He stared at her hard, etching her image into his mind. “Nothing, I guess,” he said and swung the door shut.

Whatever emptiness he'd felt lately was nothing compared to what he felt at that moment. The void in his soul threatened to consume him. The tires of the Jeep squealed as Maggie drove off into the storm and the night, and all he could do was watch her go. It wasn't supposed to be like this. It wasn't supposed to hurt to love her. It wasn't
supposed to be so damn hard to talk to her. And it wasn't supposed to end.

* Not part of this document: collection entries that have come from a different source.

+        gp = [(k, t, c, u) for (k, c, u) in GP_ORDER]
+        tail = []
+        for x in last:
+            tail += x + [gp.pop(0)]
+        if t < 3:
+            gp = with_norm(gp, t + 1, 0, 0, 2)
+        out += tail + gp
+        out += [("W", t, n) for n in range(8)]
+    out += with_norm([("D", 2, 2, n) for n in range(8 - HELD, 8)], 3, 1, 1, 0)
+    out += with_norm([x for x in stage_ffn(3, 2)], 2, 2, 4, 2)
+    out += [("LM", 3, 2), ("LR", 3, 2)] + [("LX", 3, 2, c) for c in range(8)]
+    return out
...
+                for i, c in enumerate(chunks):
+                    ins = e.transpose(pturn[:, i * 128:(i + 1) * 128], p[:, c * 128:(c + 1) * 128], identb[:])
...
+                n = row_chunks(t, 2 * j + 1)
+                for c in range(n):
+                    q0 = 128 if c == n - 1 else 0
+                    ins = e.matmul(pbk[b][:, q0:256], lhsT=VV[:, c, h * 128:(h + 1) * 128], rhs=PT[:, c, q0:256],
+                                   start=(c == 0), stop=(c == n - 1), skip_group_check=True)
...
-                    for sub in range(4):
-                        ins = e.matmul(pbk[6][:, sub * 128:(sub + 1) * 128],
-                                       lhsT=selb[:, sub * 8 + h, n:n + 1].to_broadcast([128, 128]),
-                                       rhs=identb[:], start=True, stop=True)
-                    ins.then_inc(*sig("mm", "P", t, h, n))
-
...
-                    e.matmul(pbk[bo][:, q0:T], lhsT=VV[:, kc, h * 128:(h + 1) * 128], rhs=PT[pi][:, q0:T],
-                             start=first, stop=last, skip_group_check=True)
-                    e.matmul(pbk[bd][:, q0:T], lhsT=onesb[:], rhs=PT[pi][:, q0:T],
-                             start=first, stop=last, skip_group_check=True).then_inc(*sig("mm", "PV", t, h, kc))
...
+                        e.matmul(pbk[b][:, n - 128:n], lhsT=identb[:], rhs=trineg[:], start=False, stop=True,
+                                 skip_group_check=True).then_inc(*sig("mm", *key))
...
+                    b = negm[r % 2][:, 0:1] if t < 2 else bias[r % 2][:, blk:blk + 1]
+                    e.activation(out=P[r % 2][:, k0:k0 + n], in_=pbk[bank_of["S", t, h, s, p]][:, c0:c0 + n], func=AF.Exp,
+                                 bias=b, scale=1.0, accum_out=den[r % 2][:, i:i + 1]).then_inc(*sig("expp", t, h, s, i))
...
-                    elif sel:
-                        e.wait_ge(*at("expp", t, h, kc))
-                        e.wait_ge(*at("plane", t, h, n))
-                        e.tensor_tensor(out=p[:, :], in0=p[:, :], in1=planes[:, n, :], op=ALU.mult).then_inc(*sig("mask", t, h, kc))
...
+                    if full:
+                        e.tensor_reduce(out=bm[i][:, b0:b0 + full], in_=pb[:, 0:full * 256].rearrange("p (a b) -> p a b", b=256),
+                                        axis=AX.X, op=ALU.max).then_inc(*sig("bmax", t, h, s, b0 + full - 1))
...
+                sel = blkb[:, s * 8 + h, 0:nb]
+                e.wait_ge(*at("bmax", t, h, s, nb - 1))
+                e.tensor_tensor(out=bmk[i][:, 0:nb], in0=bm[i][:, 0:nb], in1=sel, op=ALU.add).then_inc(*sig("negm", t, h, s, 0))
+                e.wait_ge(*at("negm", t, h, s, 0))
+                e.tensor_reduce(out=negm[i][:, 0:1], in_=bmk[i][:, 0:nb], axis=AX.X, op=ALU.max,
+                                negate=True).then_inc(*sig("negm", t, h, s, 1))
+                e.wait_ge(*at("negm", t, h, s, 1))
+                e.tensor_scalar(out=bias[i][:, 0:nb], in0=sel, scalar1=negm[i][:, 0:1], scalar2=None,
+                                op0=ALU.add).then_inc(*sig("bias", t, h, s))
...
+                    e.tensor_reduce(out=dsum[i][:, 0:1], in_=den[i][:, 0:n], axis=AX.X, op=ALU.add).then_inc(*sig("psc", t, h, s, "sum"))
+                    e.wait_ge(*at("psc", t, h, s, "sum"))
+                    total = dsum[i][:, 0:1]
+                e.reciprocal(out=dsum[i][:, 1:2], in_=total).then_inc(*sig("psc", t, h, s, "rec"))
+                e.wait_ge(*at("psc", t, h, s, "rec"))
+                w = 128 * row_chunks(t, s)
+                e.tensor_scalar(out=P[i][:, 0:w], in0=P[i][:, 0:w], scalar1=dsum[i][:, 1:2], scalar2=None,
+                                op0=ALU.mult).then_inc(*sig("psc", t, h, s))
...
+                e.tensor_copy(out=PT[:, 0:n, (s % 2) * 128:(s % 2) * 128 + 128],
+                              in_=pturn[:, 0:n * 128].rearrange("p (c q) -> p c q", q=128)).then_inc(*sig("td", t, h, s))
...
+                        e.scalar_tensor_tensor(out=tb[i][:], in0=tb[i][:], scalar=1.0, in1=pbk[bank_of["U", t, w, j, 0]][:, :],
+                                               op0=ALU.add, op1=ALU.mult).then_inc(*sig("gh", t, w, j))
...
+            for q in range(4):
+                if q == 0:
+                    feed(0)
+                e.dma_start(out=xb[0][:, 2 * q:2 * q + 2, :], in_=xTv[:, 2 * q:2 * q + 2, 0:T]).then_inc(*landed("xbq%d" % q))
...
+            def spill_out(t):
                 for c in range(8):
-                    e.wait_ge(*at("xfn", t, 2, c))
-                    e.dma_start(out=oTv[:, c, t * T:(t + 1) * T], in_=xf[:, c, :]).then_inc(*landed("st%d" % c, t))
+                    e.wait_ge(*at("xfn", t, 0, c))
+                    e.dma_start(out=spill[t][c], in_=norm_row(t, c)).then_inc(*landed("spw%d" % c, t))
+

He watched the glow of the taillights heading down the dirt drive, the rain smearing the dark hulk of the car as it went farther and farther away. “Dammit, dammit, dammit,” he muttered. He was a man who was used to being able to make anything work, and he felt useless and empty. “Dammit!” he screamed into the night, and at the same moment, the lights of the car veered to the left, but the driveway went right at that point. It curved right under the trees, then out to the highway. But the lights went left, left where the bank dropped in a ravine, a twenty-foot drop. Then the lights disappeared, and all there was was darkness.

“Maggie!” he screamed as he took off running into the rain.

 

M
AGGIE DROVE AWAY
from Adam, the ache in her deep and piercing. But she couldn't turn back. She had to be there for Jackson, and for the others. Adam couldn't ask her to turn her back on the babies. He couldn't. And she wouldn't.

She drove as quickly as she could onto the dirt drive that was mud, and she felt the Jeep slip slightly to the right, then it was on course and heading for the main road. The rain beat all around her, blurring the windshield and making the glow from the headlights a watery smear in front of her.

She saw the trees at the curve and jerked the wheel too hard to the right. Perversely, the car didn't go to the right. She felt it lose traction and slide slightly to the left, almost of its own will, and she yanked the steering wheel to the right while she almost stood on the brakes. But that only made it worse, and she knew, in that second, that she
wasn't in control. She wasn't in control of anything, not where the Jeep was going or her life.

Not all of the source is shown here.